TASK TO COMPLETE - Please write out exactly the lines of the data below from the line holding "the kernel before." through the line holding "about 1 us back.", and leave out the rest.

EXTRACTED INFORMATION -

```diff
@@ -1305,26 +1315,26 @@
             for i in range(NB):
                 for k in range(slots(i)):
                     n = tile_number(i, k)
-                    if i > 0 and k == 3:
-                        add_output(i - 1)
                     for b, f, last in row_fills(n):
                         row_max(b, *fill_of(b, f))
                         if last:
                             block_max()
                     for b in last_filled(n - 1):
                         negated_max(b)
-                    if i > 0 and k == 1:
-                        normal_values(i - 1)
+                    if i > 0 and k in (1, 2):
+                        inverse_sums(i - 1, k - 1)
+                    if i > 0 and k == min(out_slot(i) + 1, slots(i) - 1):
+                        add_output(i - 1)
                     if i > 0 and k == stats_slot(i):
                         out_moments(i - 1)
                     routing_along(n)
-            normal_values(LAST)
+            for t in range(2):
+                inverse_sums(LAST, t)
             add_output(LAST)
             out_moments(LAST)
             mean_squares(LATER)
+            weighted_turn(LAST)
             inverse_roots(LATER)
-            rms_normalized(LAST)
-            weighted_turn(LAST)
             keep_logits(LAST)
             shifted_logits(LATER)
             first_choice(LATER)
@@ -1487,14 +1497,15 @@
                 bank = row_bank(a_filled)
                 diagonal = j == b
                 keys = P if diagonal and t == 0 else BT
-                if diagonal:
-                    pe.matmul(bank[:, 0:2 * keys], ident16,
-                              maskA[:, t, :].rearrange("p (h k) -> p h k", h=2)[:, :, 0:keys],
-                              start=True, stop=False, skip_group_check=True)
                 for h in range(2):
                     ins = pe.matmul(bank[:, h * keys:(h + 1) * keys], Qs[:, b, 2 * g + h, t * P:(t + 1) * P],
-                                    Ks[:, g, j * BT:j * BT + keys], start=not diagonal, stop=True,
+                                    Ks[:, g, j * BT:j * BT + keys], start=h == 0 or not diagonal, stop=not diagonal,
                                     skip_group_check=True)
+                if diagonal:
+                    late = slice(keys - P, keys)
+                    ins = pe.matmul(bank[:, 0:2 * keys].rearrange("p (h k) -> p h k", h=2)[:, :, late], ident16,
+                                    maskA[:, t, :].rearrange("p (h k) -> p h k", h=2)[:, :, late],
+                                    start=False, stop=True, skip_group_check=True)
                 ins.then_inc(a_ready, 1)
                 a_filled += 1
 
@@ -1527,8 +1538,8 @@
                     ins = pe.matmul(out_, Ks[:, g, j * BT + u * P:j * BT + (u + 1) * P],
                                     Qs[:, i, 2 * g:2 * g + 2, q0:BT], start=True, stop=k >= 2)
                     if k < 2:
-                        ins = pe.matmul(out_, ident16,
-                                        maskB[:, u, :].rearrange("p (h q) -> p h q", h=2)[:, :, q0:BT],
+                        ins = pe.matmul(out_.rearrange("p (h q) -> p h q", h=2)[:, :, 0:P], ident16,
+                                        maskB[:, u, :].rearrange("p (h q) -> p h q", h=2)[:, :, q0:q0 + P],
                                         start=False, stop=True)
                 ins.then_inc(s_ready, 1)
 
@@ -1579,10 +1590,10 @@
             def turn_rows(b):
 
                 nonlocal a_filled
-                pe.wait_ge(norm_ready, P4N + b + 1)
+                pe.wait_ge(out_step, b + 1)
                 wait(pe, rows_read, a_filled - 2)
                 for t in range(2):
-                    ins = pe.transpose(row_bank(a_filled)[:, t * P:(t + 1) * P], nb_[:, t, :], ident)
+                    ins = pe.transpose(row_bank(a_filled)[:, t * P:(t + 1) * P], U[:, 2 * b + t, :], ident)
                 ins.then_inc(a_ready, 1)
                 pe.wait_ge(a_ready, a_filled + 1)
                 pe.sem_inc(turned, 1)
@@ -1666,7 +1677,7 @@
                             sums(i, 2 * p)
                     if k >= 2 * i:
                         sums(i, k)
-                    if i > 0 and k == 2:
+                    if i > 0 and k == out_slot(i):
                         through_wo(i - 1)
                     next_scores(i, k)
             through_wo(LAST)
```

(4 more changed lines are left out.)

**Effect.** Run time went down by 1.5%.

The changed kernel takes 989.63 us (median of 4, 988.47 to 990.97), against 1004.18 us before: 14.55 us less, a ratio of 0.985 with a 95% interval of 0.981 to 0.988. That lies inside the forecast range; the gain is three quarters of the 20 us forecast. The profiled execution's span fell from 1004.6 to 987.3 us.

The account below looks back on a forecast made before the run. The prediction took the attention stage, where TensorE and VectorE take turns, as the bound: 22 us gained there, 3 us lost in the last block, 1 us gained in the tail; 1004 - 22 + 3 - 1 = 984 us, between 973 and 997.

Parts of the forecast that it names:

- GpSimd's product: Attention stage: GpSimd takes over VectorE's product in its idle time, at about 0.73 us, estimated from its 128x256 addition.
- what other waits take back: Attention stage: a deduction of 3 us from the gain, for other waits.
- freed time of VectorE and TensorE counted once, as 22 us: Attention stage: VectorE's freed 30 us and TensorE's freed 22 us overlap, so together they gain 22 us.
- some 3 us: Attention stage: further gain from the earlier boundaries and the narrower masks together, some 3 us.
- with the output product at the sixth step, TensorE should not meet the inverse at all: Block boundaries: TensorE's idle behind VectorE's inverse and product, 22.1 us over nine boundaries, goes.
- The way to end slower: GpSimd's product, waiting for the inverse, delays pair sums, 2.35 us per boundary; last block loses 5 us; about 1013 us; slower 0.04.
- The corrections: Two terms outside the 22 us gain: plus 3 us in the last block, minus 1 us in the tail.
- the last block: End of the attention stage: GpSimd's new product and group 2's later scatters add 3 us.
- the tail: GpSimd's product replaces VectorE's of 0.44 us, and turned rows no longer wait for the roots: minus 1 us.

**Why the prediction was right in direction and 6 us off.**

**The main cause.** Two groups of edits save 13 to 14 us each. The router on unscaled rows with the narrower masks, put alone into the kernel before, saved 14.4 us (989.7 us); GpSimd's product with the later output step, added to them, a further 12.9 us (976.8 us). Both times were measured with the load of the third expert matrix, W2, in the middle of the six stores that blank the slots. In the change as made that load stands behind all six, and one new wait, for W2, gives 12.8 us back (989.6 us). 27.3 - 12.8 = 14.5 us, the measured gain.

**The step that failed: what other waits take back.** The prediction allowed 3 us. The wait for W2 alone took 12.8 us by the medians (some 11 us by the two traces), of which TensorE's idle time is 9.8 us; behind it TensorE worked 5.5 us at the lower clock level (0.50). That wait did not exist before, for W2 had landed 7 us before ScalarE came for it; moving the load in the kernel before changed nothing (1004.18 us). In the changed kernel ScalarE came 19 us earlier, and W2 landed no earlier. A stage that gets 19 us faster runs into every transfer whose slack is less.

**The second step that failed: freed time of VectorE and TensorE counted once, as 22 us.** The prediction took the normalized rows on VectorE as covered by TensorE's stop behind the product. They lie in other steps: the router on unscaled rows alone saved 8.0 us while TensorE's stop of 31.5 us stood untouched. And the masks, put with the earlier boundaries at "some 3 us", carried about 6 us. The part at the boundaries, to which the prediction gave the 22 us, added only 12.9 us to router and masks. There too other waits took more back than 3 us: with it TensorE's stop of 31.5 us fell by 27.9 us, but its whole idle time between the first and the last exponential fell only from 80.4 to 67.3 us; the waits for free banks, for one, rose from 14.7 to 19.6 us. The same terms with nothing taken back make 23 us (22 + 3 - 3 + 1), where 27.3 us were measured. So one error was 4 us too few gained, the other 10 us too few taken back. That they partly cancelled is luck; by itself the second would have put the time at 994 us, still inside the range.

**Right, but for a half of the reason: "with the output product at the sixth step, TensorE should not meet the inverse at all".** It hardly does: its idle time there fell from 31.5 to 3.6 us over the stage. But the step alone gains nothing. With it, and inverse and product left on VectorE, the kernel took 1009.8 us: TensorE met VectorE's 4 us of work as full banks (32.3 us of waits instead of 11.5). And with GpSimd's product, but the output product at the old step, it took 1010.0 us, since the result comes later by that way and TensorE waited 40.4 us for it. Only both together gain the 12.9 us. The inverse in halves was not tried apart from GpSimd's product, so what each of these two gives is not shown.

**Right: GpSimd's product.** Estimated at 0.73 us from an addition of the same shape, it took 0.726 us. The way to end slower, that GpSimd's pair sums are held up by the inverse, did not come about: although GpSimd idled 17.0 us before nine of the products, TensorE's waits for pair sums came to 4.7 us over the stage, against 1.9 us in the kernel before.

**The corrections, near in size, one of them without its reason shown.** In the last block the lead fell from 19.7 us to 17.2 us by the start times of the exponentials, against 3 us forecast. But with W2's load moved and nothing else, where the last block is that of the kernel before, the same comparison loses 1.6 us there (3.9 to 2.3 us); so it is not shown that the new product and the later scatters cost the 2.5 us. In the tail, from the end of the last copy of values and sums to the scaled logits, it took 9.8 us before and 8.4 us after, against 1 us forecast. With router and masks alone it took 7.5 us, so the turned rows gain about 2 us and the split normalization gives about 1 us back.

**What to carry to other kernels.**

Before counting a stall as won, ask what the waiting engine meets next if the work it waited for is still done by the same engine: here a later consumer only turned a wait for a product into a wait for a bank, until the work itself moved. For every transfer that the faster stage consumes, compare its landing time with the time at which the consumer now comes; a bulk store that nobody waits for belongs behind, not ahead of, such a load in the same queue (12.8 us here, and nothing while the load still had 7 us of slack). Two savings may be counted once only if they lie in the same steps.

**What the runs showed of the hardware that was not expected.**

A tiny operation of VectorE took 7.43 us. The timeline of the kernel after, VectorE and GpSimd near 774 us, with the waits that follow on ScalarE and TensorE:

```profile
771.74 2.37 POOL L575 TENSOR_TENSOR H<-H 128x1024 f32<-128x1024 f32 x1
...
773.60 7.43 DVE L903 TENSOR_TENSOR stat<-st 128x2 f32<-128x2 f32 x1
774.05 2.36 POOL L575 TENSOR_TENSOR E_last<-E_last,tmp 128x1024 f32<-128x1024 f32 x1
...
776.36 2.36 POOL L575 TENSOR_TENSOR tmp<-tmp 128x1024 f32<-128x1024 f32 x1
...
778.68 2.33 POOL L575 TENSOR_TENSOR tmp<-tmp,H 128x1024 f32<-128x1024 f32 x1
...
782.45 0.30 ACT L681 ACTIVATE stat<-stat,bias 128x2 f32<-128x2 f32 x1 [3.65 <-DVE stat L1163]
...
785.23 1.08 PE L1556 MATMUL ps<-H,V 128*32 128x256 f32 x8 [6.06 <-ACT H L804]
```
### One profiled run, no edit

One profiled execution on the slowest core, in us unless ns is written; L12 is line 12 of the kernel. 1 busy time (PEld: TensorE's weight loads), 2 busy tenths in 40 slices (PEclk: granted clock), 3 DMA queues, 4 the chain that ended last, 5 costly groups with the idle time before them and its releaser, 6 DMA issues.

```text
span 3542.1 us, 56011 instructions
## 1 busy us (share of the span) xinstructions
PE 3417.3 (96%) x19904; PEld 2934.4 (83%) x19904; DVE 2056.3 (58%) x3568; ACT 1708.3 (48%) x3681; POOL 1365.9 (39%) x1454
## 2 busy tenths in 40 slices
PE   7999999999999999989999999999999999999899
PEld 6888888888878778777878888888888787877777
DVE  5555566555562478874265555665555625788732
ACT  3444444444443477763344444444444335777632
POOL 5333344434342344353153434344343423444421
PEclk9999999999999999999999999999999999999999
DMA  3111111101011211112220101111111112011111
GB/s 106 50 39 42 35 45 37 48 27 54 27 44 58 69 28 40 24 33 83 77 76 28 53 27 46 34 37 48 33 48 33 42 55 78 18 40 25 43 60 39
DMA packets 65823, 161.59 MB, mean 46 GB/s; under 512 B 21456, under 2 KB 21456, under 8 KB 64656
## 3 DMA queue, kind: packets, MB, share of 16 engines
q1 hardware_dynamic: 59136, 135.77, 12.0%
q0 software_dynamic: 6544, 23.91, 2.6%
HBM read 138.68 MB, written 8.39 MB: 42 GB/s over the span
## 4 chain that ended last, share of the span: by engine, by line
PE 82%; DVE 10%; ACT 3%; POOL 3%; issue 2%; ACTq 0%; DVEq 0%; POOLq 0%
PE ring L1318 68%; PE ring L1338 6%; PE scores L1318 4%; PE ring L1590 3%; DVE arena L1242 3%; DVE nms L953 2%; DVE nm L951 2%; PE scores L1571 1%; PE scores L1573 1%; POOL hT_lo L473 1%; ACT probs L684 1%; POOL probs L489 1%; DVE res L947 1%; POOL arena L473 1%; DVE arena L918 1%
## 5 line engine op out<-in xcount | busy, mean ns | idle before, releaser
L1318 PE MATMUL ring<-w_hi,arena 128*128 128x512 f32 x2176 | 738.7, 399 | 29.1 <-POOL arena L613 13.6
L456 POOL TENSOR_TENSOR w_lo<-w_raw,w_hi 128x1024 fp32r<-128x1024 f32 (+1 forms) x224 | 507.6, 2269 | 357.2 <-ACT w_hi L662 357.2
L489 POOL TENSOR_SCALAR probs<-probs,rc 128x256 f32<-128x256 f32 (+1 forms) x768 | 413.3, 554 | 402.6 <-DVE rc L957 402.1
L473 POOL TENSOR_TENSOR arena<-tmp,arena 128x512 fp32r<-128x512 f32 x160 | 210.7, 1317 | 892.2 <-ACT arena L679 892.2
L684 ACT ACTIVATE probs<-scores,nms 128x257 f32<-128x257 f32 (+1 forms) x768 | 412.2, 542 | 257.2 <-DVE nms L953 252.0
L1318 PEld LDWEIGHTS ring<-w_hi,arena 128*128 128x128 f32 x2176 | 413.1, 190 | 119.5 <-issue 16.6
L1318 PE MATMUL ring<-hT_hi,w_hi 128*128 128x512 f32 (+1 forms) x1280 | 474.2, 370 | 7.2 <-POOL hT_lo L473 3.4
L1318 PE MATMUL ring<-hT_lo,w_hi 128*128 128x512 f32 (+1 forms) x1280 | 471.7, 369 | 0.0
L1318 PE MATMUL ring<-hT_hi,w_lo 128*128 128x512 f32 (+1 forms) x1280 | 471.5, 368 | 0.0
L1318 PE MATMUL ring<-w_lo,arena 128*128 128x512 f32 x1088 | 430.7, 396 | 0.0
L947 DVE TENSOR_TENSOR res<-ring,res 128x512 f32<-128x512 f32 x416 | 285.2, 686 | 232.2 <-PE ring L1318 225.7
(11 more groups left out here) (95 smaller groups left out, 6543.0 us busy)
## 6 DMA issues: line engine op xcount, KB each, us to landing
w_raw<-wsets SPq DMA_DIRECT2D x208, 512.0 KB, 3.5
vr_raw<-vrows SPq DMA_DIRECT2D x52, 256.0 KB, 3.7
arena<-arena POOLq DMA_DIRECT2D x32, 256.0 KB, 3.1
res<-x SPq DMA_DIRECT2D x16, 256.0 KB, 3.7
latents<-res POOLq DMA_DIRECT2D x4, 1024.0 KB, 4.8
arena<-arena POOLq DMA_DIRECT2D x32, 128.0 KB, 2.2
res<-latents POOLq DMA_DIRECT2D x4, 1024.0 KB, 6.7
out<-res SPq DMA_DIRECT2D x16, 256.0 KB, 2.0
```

PROBLEM SOLUTION -
**Right: GpSimd's product.** Estimated at 0.73 us from an addition of the same shape, it took 0.726 us. The way to end slower, that GpSimd's pair sums are held up by the inverse, did not come about: although GpSimd idled 17.0 us before nine of the products, TensorE's waits for pair sums came to 4.7 us over the stage, against 1.9 us in the kernel before.

**The corrections, near in size, one of them without its reason shown.** In the last block the lead fell from 19.7 us to 17.2 us by the start times of the exponentials, against 3 us forecast. But with W2's load moved and nothing else, where the last block is that of the kernel before, the same comparison loses 1.6 us there (3.9 to 2.3 us); so it is not shown that the new product and the later scatters cost the 2.5 us. In the tail, from the end of the last copy of values and sums to the scaled logits, it took 9.8 us before and 8.4 us after, against 1 us forecast. With router and masks alone it took 7.5 us, so the turned rows gain about 2 us and the split normalization gives about 1 us back.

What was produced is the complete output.